Но как только дошли до фехтования, все пошло гораздо легче. Держать меч я умел, а спускать всю накопившуюся злость за потерянную жизнь мог сколько угодно. Хотя и злости во мне почти не осталось, так, отголоски былой боли. Я даже завел нескольких друзей, и годы в Академии могу назвать вполне сносными. Да, учителя били и шпыняли нас, не ставили жизни ни в грош – как и все в те времена. Кто-то из мальчишек регулярно погибал на тренировках, но сирот было так много, что никто и не считал. Люди умирали внутри стен и снаружи, даже без запаха гнили и роз – со временем к этому привыкаешь.
Иногда я сбегал на пару дней, чтобы побыть в одиночестве. В половине дня пути от города был огромный лес. Конечно, не чета тому, в котором я вырос. Но среди вони испражнений и регулярных стычек мне ужасно не хватало зелени деревьев. Будто в городе не было жизни, все искусственное, все рукотворное. А я хотел снова и снова ощущать настоящее дыхание земли.

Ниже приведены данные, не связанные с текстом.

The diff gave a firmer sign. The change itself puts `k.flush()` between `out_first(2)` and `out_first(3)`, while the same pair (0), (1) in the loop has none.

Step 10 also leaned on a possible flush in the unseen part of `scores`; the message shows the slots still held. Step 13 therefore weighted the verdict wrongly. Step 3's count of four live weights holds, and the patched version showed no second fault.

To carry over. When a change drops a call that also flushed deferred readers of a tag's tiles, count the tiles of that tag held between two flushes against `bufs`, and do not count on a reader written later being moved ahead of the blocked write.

Приходил на крохотную полянку, садился среди дубов на самом ее краю, и больше ни о чем не думал. В те моменты дышал и жил я сам. А когда засыпал, то неизменно чувствовал, как огромное существо, высотой с верхушки вековых сосен, склонялось надо мной. И на душе становилось тепло и хорошо. Так я выдержал еще шесть лет.
И, конечно, ни на день не забывал ее. Чернющие бездонные глаза смотрели прямо в мое нутро, стоило на мгновение прикрыть собственные. Так и не знаю, зачем я помнил – зачем позабыл улыбку матери, теплые объятия отца, но помнил ведьму, виденною мною лишь раз…
А в мой шестнадцатый день рождения она приснилась мне. Из всех мертвецов, которые грузной вереницей тащились за мной половину жизни, именно она не отпускала. И не отпускал я.
В том сне я вновь был на излюбленной поляне в лесу. Мое лицо грели теплые лучи весеннего солнца, вокруг распускались цветы, прежде нигде мною не виденные, и источали бешеный аромат, круживший голову.
Она вышла из леса, такая же прекрасная, как в тот день, когда видел ее впервые. На этот раз на ней было белое легкое платье, шелестящее на невидимом ветерке и едва прикрывавшее колени. Длинные черные волосы волнами спускались на плечи и обрамляли совсем юное лицо. В детстве я не мог заметить, насколько ведьма была молода. А сейчас она ласково улыбалась и была едва ли старше меня самого.
– Здравствуй, – сказала она нежно, замирая рядом.
Я поднял голову и улыбнулся в ответ, будто всю жизнь ждал именно этого момента. Будто сны могут быть реальными. Молчал как дурень и улыбался.
Казалось, что мои воспоминания и в подметки не годились ей настоящей. Рядом со мной застыло волшебное создание из сказки. Весь мир вокруг нее преображался, даже я сам хотел вдруг стать лучше, чем себе казался.
Лишь одно омрачило в том сне нашу встречу – я знал, что эта сказка давно мертва.
– Как зовут тебя, смелый мальчишка? – Ее голос был теплым ручейком посреди холодной стужи моих тогдашних дней.
– Почему смелый? – вдруг спросил я.
– Ты не испугался подойти к ведьме.
– Ведьм не существует, – вот какую глупость тогда сказал.
В Академии нас учили сражаться, учили истории и политике – всему, что могло пригодиться за ее стенами, куда бы жизнь нас ни занесла. Учили выживать, каждый день гоняли по тропе испытаний, утыканной лезвиями и острыми кольями. Учили, как вычислить оборотня, как не попасться на зов русалки, как упокоить упыря, – но, по правде говоря, вся эта нечисть уже становилась мифом. Нас учили скорее по привычке, ведь именно ради нее когда-то и создали подобные Академии. Должно быть, охотники хорошо справлялись с работой, и ее закономерно становилось все меньше. Истории о домовых, укравших ложку, или о леших, заблудивших путника в лесу, воспринимались все чаще шуткой, смешной и невозможной.